Również z rządu słychać wyraźne głosy, że pod uwagę brano szerszy kontekst i możliwe zacieśnianie współpracy między producentem a polskim przemysłem.
- Embraer nie prowadzi obecnie bezpośredniej produkcji samolotów i ich podzespołów w Polsce. Oczywiście współpracuje z globalnymi podwykonawcami, w tym europejskimi, ale brak jest przemysłowych powiązań Embraera bezpośrednio z Polską w takim stopniu, jak w przypadku Airbusa. Plan inwestycyjny firmy Airbus jest klarowny i jasno opisany. Zakładane wsparcie naszego przemysłu jest więc bardzo konkretne - powiedział Maciej Lasek, wiceminister infrastruktury i pełnomocnik rządu ds. CPK, w rozmowie z serwisem wnp.pl.
Podkreślił jednak, że "to nie był najważniejszy argument przy wyborze samolotu dla LOT-u", a decyzja była poparta "szerokimi analizami" ekonomicznymi.
LOT naciskał na obniżanie ceny? Ekspert: w końcu ktoś powiedział "pas"
Na ten ostatni aspekt zwracają uwagę eksperci rynku lotniczego. - Mamy już dorabianie teorii do faktów, także ze strony Embraera, ale nie ma się co dziwić, bo mówimy o kontrakcie za spore pieniądze i jakoś trzeba też usprawiedliwić przegraną - mówi money.pl Adrian Furgalski, prezes Zespołu Doradców Gospodarczych TOR, odnosząc się do wydanego przez brazylijski koncern oświadczenia.

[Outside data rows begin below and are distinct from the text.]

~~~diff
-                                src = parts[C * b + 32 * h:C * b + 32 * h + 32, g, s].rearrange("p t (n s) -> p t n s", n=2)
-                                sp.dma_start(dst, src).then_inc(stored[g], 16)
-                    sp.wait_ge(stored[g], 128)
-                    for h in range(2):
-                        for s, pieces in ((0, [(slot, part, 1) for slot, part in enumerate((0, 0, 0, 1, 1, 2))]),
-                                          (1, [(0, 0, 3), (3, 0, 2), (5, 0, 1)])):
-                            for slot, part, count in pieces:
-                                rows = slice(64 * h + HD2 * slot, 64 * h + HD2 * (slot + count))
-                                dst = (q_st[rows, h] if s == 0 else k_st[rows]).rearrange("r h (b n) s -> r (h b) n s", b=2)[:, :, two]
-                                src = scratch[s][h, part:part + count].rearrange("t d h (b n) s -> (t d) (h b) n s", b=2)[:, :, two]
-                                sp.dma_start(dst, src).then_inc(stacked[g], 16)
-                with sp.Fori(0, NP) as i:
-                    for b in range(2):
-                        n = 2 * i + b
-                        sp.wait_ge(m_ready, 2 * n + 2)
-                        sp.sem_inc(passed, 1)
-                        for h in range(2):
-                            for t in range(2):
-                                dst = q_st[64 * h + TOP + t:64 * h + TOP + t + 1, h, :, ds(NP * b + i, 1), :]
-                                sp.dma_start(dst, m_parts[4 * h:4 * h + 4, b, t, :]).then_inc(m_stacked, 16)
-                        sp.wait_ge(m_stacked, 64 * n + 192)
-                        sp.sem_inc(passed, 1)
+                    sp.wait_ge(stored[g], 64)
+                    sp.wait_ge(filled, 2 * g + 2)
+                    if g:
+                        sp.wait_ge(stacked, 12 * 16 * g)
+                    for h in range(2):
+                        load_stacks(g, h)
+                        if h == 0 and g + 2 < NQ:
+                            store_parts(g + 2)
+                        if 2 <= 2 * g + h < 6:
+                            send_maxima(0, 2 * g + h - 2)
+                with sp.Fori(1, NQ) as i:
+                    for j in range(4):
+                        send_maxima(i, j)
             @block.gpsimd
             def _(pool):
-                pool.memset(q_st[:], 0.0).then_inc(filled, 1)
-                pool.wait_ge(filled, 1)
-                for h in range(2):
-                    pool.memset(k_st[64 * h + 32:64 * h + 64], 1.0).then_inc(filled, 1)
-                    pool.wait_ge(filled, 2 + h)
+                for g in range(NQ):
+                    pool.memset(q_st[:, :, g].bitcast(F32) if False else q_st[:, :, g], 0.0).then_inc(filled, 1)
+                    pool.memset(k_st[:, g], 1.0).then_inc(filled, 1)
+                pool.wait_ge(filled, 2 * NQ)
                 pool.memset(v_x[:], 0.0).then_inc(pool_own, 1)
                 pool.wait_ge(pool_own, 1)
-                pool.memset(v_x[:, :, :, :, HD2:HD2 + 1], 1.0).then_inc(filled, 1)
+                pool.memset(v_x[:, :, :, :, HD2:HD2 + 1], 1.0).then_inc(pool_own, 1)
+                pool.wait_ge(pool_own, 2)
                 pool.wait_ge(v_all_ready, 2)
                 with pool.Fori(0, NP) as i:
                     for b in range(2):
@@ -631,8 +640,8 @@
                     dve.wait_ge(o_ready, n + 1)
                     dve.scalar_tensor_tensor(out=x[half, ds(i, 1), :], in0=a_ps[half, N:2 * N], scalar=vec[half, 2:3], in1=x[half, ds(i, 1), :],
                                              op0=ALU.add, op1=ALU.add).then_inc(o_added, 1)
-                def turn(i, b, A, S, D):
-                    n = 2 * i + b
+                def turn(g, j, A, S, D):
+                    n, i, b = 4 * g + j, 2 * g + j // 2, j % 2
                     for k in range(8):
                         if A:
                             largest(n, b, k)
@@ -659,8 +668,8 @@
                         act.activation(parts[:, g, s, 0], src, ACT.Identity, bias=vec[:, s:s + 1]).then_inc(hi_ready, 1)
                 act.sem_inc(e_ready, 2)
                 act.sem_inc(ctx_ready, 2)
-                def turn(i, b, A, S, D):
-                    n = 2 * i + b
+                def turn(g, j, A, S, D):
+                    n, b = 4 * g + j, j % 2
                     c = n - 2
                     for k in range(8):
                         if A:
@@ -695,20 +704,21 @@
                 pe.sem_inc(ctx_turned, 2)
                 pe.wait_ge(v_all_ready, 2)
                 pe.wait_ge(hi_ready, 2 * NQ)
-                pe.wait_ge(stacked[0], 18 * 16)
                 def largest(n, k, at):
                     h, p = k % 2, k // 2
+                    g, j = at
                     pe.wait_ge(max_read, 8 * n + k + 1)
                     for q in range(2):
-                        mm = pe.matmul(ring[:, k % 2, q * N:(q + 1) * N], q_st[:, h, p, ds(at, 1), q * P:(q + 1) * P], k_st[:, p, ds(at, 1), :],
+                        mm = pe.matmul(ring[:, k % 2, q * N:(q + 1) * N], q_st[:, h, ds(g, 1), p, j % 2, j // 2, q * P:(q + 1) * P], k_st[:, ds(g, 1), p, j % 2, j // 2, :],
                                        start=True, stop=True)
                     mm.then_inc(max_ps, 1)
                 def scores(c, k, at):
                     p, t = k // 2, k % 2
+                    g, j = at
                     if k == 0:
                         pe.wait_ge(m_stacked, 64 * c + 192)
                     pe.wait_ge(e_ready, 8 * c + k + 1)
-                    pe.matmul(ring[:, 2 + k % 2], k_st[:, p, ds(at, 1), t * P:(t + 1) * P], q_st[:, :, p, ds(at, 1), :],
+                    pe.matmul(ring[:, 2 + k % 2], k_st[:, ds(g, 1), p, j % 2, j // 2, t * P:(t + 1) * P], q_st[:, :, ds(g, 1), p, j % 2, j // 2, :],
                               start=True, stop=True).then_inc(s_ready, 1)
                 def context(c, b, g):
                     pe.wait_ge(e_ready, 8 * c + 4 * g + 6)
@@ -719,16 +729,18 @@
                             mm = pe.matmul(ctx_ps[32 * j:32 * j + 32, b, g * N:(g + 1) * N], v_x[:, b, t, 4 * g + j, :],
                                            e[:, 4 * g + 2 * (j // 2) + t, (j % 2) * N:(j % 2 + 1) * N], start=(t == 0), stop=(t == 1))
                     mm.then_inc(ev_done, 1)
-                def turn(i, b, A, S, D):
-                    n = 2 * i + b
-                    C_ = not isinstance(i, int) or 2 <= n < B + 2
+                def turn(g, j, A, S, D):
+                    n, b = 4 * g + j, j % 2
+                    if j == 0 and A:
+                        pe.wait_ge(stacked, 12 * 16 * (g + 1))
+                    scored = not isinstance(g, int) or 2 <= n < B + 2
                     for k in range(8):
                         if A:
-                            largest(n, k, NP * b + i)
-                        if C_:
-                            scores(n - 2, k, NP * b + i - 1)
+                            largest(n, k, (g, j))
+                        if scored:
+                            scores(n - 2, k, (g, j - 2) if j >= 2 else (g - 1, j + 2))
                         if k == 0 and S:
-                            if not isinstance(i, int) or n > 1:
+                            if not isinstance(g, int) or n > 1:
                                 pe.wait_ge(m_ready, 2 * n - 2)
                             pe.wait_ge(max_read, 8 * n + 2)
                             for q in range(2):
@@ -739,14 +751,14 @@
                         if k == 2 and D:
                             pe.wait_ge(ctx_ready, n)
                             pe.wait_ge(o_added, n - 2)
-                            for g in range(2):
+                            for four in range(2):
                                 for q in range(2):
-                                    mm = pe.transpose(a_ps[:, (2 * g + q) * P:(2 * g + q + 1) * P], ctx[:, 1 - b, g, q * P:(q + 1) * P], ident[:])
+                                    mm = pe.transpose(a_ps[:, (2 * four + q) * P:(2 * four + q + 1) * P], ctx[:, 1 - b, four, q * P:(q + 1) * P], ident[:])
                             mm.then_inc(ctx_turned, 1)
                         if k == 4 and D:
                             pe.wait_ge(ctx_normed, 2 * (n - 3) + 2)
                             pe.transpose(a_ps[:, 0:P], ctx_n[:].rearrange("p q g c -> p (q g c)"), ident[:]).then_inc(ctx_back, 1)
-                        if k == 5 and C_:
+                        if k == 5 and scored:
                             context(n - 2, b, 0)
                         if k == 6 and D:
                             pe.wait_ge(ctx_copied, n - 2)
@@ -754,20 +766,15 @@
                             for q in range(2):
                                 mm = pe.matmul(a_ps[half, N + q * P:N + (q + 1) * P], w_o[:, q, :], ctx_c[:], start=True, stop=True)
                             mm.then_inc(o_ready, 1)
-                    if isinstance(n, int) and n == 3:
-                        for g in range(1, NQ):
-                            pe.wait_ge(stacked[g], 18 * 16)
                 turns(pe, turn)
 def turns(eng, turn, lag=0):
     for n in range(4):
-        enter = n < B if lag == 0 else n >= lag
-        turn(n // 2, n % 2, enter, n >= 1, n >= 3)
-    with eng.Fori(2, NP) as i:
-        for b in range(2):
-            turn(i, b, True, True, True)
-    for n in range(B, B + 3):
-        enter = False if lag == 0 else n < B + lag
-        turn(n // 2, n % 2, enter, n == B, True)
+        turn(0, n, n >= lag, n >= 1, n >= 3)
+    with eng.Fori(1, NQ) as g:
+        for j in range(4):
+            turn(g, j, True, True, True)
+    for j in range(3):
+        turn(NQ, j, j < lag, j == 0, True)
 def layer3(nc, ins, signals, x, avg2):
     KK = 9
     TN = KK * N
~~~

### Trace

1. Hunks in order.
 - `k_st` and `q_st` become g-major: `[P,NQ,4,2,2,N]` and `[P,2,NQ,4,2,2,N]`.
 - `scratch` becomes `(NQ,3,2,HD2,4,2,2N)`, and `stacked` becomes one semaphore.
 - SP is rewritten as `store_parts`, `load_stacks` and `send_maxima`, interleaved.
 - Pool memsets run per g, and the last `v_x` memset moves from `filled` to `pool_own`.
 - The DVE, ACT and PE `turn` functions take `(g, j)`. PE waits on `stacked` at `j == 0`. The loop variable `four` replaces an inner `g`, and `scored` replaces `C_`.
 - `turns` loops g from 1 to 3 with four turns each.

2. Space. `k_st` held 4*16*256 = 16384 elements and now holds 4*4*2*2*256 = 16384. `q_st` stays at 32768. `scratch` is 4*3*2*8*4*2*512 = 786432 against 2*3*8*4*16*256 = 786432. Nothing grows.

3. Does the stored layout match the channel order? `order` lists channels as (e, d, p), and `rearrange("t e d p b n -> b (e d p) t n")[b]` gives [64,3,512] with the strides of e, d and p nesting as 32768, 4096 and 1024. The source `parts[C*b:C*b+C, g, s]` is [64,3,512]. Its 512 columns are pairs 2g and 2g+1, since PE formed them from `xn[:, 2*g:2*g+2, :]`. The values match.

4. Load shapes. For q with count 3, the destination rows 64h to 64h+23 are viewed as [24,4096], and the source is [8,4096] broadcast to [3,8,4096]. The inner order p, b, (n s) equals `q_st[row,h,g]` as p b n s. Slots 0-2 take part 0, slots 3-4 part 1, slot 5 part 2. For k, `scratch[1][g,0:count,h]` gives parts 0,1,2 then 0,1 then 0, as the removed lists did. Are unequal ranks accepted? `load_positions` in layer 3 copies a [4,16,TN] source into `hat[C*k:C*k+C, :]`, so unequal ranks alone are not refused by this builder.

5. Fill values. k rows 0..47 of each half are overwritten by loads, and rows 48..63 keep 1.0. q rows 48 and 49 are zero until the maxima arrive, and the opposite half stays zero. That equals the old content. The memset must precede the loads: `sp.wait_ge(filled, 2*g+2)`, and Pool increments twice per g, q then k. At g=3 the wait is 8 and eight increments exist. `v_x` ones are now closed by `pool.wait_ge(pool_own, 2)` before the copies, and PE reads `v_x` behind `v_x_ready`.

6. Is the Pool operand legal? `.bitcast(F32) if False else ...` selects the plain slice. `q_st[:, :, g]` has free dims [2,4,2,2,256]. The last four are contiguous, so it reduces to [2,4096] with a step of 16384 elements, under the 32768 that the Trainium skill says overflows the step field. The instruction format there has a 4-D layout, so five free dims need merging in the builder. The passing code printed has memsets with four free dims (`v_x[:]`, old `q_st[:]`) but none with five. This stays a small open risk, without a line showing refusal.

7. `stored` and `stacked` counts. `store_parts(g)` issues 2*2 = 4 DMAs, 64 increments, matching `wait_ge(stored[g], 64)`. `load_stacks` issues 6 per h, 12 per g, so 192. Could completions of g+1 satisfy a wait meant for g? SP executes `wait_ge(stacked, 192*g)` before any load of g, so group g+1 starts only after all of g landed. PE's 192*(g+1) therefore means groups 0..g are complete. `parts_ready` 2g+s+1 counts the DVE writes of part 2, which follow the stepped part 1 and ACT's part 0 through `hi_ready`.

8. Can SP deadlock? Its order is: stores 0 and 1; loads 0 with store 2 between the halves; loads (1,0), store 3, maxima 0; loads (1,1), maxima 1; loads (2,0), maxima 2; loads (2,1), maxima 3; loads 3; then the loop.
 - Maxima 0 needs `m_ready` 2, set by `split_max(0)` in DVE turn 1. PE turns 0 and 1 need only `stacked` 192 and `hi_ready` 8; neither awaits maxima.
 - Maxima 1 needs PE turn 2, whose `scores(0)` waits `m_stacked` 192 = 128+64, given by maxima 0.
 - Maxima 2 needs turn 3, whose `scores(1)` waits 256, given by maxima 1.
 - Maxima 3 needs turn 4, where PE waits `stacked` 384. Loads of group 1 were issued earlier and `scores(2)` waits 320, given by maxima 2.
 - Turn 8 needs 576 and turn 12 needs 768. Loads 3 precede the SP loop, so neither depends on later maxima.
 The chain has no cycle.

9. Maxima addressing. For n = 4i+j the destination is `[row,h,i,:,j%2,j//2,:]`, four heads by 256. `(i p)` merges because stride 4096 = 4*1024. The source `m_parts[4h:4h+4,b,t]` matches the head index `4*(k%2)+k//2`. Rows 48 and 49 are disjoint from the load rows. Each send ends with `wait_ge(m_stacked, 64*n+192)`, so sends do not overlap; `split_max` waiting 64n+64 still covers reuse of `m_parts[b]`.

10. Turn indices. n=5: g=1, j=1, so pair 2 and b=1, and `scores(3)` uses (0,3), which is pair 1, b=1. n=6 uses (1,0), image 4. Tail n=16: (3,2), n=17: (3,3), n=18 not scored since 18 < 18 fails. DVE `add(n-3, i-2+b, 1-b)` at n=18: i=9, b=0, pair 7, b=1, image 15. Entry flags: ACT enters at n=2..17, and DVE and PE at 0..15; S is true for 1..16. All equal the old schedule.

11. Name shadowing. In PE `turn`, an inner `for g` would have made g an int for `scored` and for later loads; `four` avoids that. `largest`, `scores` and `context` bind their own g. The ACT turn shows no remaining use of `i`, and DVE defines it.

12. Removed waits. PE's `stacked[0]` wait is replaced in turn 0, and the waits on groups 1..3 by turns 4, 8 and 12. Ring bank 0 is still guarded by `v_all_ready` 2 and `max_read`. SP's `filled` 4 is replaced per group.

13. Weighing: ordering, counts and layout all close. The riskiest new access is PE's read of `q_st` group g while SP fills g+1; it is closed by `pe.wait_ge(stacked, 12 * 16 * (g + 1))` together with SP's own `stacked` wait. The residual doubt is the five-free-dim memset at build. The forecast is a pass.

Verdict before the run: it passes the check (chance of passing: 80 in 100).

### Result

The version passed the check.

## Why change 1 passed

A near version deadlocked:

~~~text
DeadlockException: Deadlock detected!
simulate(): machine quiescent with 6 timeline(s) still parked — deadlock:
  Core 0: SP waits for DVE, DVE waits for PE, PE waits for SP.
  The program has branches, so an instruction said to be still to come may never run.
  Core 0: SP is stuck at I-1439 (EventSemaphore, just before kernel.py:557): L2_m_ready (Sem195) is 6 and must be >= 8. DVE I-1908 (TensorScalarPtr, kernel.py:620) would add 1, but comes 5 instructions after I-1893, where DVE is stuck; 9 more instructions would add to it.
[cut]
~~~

- Każdy, kto zna szefostwo LOT, musiałby teraz przyznać, że to mało poważni ludzie, gdyby o wyborze floty zdecydowała nie strategia i oferta cenowa, ale to, gdzie leciał i koło kogo siedział prezydent Brazylii. Rozmowy z producentami trwały długo i na korytarzach powtarzano, że LOT bardzo "ciśnie" na kolejne obniżenie ceny jednostkowej za maszynę. Ktoś w którymś momencie stwierdził, że dalej mu się już nie opłaci negocjować. I nie był to Airbus - dodaje Furgalski.
Również Sipiński zwraca uwagę, że ocenianie wyboru dokonanego przez polskiego przewoźnika głównie przez pryzmat stosunków międzynarodowych i klimatu geopolitycznego wypaczyłoby obraz całego procesu.
- Przecież to nie tylko polityka zadecydowała o wyborze, bo A220 to bardzo dobry, rozwojowy samolot. I jako taki daje LOT-owi większe szanse wzrostu ruchu w hubie, którym ma być CPK. Bo jest większy, ma większy zasięg i większą elastyczność pod względem tras, na których może efektywnie operować - mówi money.pl ekspert ch-aviation.
Przypomina jednak, że nie oznacza to wcale, że pod innymi względami postawienie na Airbusa A220 zamiast dobrze znanego LOT-owi Embraera E195-E2 (mają takie trzy we flocie i ponad 40 samolotów poprzedniej generacji), nie przysporzy problemów, zwłaszcza w okresie przejściowym. - Związanych choćby z koniecznością przeszkolenia załóg i techników oraz stworzoną luką w segmencie najmniejszych samolotów regionalnych - dodaje Sipiński.